- Genre: Reality
- Created by: Off the Radar Productions
- Presented by: June Sarpong
- Country of origin: United Kingdom
- Original language: English
- No. of series: 1
- No. of episodes: 13

Production
- Running time: 60 minutes (inc. adverts)
- Production company: Talkback Thames

Original release
- Network: ITV2
- Release: 30 January – 24 April 2007

= WAGs Boutique =

ITV2 reality television show

WAGs Boutique is a reality television show on ITV2 in which two teams of WAGs (footballers' wives and girlfriends) ran two rival fashion boutiques over a three-month period.

==Format==
Ten women are split into two teams, both of which run neighbouring boutiques. The contestants have to think of a boutique name, decorate the boutiques themselves and choose every single item of stock. They run the boutiques themselves, with only the occasional word of advice from their mentors. Each week, a manager for each boutique is chosen and a challenge is set. The manager then has to select two contestants to leave the shop and complete the challenge. During the 3 months, the contestants compete for their team's chosen charity; all profit the boutiques made are sent to the charity.

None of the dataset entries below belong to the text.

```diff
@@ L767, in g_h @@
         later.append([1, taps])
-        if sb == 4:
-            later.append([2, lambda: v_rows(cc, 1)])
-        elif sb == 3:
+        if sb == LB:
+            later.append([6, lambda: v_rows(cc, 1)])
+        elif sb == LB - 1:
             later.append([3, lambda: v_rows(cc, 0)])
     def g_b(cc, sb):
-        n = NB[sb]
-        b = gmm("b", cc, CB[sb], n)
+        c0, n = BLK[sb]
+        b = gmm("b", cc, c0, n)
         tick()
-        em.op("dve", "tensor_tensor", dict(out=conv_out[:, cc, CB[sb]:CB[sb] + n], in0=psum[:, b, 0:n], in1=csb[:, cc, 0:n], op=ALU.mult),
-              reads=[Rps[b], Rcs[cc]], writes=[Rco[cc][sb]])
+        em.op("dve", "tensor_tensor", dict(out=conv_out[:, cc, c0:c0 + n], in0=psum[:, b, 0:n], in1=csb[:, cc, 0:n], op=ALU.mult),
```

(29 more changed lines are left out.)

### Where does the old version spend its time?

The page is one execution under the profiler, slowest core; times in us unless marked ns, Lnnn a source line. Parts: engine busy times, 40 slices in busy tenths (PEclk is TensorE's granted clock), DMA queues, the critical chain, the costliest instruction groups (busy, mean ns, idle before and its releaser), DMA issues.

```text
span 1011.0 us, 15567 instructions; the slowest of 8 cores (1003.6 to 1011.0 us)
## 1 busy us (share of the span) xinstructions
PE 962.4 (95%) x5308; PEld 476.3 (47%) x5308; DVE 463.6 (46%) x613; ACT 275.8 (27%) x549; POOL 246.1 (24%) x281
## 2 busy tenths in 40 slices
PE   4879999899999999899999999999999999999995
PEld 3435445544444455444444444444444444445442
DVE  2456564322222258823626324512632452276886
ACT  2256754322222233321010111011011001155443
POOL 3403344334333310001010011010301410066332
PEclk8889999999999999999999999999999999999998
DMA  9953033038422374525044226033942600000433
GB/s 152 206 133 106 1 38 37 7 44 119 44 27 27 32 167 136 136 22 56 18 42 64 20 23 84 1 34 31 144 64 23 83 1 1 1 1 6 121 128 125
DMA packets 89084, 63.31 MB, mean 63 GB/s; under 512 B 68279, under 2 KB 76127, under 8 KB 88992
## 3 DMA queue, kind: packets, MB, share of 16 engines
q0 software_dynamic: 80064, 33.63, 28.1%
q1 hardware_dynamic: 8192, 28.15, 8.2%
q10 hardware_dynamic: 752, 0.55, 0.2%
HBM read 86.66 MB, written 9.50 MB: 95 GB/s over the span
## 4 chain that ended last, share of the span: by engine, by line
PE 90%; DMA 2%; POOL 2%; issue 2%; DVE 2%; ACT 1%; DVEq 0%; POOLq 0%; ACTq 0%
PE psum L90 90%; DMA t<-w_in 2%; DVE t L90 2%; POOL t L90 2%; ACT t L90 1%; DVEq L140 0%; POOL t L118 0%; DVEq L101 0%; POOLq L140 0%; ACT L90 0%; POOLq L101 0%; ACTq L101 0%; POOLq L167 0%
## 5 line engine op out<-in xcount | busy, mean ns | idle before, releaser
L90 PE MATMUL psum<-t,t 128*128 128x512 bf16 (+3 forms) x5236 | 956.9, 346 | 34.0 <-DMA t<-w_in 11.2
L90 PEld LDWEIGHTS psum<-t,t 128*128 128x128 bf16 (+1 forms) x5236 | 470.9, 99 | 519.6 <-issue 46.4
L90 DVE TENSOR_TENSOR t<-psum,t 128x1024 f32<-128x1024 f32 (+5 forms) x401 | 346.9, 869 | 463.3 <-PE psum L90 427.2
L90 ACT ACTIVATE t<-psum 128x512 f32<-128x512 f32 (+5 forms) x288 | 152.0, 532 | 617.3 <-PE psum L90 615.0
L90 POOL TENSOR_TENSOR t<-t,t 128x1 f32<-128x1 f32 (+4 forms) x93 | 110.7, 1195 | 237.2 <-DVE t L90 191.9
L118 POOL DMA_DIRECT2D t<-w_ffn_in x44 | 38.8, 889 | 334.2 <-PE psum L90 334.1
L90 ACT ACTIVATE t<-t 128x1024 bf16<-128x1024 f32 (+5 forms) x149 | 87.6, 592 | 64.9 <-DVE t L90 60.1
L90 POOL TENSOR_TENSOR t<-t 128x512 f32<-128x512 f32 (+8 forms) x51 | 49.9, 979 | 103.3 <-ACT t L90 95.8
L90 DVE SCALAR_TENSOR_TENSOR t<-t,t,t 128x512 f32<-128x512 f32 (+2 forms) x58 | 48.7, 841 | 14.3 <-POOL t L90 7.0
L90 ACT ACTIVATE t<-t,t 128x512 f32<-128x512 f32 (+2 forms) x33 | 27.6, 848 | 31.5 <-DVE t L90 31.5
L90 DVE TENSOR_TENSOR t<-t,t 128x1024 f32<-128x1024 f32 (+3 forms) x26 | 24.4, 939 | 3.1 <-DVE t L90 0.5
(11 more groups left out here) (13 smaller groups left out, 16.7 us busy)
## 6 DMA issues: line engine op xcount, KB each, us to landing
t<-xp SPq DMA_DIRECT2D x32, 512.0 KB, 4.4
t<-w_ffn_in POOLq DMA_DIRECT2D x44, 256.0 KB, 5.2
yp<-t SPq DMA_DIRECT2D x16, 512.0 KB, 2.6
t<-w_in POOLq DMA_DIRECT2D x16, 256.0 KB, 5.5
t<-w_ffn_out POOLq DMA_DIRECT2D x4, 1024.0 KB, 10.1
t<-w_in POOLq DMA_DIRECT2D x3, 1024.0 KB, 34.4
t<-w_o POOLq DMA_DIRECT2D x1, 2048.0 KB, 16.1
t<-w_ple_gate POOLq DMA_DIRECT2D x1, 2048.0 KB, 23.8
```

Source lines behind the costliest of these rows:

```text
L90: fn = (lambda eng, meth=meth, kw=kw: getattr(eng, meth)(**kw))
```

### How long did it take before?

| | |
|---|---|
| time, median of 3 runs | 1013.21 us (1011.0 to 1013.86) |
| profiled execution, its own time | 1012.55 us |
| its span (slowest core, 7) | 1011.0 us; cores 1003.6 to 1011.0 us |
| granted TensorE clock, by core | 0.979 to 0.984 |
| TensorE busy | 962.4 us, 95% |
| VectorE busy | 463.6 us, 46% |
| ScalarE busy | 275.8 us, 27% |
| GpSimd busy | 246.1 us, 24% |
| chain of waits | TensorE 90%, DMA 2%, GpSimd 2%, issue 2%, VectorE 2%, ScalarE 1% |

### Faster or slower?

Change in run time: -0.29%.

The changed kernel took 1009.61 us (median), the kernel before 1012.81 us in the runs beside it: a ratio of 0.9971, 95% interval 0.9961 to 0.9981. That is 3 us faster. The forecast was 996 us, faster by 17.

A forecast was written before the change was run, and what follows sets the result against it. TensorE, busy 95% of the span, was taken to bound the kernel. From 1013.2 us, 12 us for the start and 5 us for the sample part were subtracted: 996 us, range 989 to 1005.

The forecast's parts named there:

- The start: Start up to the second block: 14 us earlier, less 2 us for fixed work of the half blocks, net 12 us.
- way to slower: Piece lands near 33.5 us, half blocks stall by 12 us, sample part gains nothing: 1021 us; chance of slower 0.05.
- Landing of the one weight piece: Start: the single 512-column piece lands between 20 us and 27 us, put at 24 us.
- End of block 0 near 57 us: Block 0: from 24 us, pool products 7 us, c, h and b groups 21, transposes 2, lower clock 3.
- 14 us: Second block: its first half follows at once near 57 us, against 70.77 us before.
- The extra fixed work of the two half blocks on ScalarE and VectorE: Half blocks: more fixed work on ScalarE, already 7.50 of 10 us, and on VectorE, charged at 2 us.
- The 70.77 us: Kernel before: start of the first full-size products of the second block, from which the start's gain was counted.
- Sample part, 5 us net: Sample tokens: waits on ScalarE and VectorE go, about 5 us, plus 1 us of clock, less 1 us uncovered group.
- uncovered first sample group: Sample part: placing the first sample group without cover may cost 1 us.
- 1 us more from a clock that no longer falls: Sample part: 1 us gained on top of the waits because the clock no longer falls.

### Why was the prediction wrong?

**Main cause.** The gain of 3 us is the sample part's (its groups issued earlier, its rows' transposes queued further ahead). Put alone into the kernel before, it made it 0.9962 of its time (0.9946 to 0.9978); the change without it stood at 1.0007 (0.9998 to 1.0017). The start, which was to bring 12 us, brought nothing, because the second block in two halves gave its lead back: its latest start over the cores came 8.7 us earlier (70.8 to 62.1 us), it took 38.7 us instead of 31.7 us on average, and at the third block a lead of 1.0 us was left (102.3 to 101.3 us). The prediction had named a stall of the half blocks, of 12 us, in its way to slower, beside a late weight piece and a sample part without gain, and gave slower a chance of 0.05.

The winning team is the group which obtains the most profit. There was also a winning contestant, who was originally going to get to work with fashion designer Scott Henshall to design her own high street range of fashion, however, the winner of series one, Krystell Sidwell, did not receive this prize, but instead was awarded a column in Reveal Magazine.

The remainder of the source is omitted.